*** Opening of RECORDS FOR PROCESSING ***
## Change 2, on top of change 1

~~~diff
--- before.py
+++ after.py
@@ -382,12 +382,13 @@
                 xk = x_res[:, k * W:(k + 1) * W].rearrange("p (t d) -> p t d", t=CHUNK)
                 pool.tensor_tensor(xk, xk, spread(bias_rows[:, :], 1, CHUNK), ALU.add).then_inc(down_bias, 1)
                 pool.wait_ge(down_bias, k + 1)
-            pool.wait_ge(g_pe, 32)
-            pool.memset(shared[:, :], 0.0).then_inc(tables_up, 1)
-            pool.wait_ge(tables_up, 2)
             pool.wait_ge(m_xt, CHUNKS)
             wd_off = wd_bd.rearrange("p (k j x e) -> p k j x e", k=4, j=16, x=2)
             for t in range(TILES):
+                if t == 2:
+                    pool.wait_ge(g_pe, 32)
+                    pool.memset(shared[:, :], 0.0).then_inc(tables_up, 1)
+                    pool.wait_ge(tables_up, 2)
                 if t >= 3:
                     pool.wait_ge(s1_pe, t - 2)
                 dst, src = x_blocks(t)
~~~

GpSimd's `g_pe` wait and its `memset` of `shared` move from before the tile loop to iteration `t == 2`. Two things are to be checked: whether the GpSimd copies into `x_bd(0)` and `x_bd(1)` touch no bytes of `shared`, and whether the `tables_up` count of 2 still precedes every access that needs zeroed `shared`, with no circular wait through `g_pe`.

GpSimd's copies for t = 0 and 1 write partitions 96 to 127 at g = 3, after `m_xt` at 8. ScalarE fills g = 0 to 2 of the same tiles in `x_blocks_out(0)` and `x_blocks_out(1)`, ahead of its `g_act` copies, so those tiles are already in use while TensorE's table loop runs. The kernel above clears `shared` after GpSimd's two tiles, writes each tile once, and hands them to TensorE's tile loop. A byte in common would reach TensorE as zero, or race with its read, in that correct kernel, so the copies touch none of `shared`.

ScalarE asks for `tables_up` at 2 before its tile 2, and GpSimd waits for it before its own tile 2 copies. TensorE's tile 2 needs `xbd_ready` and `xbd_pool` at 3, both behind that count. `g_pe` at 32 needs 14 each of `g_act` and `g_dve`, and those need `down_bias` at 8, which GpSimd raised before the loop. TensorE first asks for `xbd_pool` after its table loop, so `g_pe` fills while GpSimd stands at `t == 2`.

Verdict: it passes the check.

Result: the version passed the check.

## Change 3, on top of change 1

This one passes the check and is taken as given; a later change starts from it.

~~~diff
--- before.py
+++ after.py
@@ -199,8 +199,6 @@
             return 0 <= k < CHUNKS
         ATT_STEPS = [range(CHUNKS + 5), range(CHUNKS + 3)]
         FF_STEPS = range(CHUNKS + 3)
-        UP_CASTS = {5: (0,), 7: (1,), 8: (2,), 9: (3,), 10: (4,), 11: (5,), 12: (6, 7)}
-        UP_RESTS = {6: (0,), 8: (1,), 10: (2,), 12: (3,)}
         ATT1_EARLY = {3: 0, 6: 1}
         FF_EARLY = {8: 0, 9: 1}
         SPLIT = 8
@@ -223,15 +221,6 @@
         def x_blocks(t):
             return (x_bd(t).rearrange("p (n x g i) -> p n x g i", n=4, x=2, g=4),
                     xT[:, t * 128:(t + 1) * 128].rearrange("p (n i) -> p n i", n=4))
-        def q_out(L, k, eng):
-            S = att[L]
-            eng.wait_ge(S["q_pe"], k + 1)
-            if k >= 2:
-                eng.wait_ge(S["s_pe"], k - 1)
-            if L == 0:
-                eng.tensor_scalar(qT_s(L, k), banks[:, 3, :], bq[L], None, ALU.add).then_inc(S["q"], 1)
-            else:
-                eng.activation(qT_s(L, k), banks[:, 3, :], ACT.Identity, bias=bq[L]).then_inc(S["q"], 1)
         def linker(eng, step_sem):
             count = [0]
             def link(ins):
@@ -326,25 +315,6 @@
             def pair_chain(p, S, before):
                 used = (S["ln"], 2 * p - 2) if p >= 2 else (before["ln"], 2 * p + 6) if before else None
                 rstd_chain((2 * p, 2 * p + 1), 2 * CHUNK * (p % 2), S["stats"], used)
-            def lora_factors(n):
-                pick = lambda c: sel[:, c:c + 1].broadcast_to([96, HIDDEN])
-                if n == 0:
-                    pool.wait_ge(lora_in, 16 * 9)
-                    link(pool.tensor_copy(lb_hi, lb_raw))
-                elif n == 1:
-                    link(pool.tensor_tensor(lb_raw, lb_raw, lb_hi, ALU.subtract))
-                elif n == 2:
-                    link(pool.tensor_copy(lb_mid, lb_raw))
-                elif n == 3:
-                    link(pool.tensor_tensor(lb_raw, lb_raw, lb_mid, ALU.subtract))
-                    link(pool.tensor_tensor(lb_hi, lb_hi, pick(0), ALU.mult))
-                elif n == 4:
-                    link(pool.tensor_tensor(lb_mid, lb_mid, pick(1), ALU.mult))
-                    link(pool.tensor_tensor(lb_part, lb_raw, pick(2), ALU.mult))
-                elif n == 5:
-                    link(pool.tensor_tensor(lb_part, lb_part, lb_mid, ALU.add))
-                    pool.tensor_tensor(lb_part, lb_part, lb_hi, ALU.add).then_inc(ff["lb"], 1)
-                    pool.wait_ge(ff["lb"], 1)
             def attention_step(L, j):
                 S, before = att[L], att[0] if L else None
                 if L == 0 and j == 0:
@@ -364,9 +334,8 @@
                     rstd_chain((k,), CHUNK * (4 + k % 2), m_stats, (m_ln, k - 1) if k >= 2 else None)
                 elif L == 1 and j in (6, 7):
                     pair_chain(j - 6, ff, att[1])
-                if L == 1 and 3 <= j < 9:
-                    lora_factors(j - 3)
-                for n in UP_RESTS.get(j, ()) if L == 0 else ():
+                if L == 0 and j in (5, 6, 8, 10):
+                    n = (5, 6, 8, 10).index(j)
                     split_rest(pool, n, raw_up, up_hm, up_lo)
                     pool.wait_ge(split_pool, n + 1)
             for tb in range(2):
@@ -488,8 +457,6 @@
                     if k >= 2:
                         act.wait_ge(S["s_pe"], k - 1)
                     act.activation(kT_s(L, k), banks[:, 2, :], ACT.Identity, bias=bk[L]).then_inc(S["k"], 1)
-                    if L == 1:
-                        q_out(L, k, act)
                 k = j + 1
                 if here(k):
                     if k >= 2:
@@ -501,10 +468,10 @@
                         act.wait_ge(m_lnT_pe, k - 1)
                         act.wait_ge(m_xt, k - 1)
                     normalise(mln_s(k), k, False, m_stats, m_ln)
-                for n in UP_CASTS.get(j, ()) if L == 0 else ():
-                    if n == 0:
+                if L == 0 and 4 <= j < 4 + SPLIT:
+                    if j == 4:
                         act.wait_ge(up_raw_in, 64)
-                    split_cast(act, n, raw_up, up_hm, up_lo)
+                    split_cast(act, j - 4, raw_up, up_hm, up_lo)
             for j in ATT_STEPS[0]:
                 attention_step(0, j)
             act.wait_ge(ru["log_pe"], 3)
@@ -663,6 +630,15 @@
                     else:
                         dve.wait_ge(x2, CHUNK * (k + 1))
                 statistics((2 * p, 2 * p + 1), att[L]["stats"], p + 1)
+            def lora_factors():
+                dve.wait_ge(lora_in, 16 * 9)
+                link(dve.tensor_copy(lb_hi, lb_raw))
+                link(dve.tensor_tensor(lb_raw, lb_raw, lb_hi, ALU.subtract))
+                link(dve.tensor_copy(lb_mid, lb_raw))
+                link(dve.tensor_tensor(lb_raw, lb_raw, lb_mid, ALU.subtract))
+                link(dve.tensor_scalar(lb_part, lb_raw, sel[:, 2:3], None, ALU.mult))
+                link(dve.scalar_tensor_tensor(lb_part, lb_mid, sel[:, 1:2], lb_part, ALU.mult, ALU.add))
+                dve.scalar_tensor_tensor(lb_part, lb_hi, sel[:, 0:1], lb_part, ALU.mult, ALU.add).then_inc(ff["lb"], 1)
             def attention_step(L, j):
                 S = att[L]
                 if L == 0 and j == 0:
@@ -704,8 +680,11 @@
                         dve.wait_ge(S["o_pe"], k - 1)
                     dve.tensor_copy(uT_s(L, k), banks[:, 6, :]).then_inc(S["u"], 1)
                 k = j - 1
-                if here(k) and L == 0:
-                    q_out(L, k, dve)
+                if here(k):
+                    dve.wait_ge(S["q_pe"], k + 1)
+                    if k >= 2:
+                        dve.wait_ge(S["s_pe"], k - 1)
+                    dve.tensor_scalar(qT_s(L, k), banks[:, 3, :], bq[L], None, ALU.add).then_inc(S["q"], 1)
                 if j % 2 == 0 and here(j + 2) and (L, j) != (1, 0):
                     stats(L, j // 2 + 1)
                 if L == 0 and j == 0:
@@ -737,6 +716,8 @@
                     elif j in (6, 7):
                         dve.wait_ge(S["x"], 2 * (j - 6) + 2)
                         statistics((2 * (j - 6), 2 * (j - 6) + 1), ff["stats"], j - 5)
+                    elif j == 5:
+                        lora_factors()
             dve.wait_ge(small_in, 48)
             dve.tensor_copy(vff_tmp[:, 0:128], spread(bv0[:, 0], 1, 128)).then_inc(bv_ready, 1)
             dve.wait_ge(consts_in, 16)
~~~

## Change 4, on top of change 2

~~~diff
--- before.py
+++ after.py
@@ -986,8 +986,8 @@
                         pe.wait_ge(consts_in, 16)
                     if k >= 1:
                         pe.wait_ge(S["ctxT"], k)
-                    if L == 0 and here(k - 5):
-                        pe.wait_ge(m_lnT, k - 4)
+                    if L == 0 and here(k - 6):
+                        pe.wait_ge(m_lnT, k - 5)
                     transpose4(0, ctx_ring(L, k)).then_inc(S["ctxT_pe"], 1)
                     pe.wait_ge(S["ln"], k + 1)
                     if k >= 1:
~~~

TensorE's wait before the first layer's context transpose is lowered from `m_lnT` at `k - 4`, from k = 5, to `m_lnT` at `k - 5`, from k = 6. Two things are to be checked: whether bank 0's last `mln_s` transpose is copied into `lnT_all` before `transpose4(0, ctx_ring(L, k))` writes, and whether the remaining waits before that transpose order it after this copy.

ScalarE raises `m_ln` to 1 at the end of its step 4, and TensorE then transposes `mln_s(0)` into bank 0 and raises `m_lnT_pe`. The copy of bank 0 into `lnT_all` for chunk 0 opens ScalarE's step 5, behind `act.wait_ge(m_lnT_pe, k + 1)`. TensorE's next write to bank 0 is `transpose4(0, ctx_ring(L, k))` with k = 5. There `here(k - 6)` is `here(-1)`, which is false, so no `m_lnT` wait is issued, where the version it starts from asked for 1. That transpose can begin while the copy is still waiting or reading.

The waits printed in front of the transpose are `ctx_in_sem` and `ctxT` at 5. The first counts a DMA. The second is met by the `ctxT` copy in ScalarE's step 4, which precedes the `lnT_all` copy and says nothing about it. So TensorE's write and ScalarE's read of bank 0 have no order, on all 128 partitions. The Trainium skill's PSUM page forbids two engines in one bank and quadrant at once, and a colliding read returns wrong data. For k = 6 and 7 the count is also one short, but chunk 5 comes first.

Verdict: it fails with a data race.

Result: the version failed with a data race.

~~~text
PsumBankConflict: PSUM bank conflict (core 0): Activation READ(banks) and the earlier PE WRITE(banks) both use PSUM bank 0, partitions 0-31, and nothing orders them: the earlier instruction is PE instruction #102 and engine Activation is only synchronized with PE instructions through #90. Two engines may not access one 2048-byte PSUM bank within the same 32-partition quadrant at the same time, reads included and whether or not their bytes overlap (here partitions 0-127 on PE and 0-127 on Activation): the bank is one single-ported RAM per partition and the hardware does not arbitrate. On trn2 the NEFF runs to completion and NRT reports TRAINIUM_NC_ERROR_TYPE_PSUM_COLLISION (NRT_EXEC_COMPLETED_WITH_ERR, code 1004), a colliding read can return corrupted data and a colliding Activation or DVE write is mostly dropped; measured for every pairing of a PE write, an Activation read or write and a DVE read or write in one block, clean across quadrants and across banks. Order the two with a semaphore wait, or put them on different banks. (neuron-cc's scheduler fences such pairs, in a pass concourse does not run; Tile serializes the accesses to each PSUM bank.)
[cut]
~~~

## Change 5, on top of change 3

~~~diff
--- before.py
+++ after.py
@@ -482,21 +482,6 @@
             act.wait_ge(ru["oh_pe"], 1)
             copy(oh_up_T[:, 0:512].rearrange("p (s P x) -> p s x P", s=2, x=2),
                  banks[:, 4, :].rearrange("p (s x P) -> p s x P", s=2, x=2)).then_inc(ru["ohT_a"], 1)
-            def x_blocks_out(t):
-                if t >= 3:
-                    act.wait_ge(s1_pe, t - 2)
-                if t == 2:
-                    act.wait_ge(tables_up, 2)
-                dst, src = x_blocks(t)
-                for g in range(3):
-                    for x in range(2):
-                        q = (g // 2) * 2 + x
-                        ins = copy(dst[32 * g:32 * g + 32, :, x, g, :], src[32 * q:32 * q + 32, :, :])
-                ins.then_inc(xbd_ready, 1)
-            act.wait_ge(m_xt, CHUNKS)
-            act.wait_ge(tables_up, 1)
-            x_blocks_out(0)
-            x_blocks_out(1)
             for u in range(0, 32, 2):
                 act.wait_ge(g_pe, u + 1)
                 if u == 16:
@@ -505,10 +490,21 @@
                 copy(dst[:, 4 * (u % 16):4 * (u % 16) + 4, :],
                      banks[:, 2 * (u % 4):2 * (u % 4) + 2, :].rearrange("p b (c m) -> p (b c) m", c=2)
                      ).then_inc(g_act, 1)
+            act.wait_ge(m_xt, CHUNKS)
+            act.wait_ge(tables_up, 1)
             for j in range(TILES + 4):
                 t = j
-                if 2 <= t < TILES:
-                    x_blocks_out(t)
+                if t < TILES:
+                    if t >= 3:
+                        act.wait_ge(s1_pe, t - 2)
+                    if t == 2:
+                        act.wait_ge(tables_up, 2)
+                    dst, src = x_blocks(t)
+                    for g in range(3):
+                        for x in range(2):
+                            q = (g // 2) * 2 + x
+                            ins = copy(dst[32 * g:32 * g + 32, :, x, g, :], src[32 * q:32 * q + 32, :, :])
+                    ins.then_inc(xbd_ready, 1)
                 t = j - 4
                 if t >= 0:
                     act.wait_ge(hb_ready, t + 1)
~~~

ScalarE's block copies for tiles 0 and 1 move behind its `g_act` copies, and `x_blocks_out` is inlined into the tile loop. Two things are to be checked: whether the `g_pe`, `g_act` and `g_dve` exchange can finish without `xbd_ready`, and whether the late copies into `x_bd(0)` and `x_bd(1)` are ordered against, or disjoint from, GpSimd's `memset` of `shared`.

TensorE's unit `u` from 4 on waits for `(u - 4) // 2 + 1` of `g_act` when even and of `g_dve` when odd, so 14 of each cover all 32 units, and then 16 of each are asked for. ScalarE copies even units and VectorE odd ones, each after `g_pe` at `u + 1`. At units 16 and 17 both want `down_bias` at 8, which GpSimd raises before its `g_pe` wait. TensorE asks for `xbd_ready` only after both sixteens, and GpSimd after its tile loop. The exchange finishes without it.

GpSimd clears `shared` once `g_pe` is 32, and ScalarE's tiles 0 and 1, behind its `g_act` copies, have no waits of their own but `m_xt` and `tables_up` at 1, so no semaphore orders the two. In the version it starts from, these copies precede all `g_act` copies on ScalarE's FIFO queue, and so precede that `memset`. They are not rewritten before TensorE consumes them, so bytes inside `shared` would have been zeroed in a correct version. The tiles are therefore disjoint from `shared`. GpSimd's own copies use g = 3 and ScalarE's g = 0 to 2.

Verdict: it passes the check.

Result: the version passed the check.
*** Close of RECORDS FOR PROCESSING ***
TASK TO COMPLETE:
Find all the lines with "needs" in the data and copy them.

WORKED SOLUTION:
GpSimd's `g_pe` wait and its `memset` of `shared` move from before the tile loop to iteration `t == 2`. Two things are to be checked: whether the GpSimd copies into `x_bd(0)` and `x_bd(1)` touch no bytes of `shared`, and whether the `tables_up` count of 2 still precedes every access that needs zeroed `shared`, with no circular wait through `g_pe`.
ScalarE asks for `tables_up` at 2 before its tile 2, and GpSimd waits for it before its own tile 2 copies. TensorE's tile 2 needs `xbd_ready` and `xbd_pool` at 3, both behind that count. `g_pe` at 32 needs 14 each of `g_act` and `g_dve`, and those need `down_bias` at 8, which GpSimd raised before the loop. TensorE first asks for `xbd_pool` after its table loop, so `g_pe` fills while GpSimd stands at `t == 2`.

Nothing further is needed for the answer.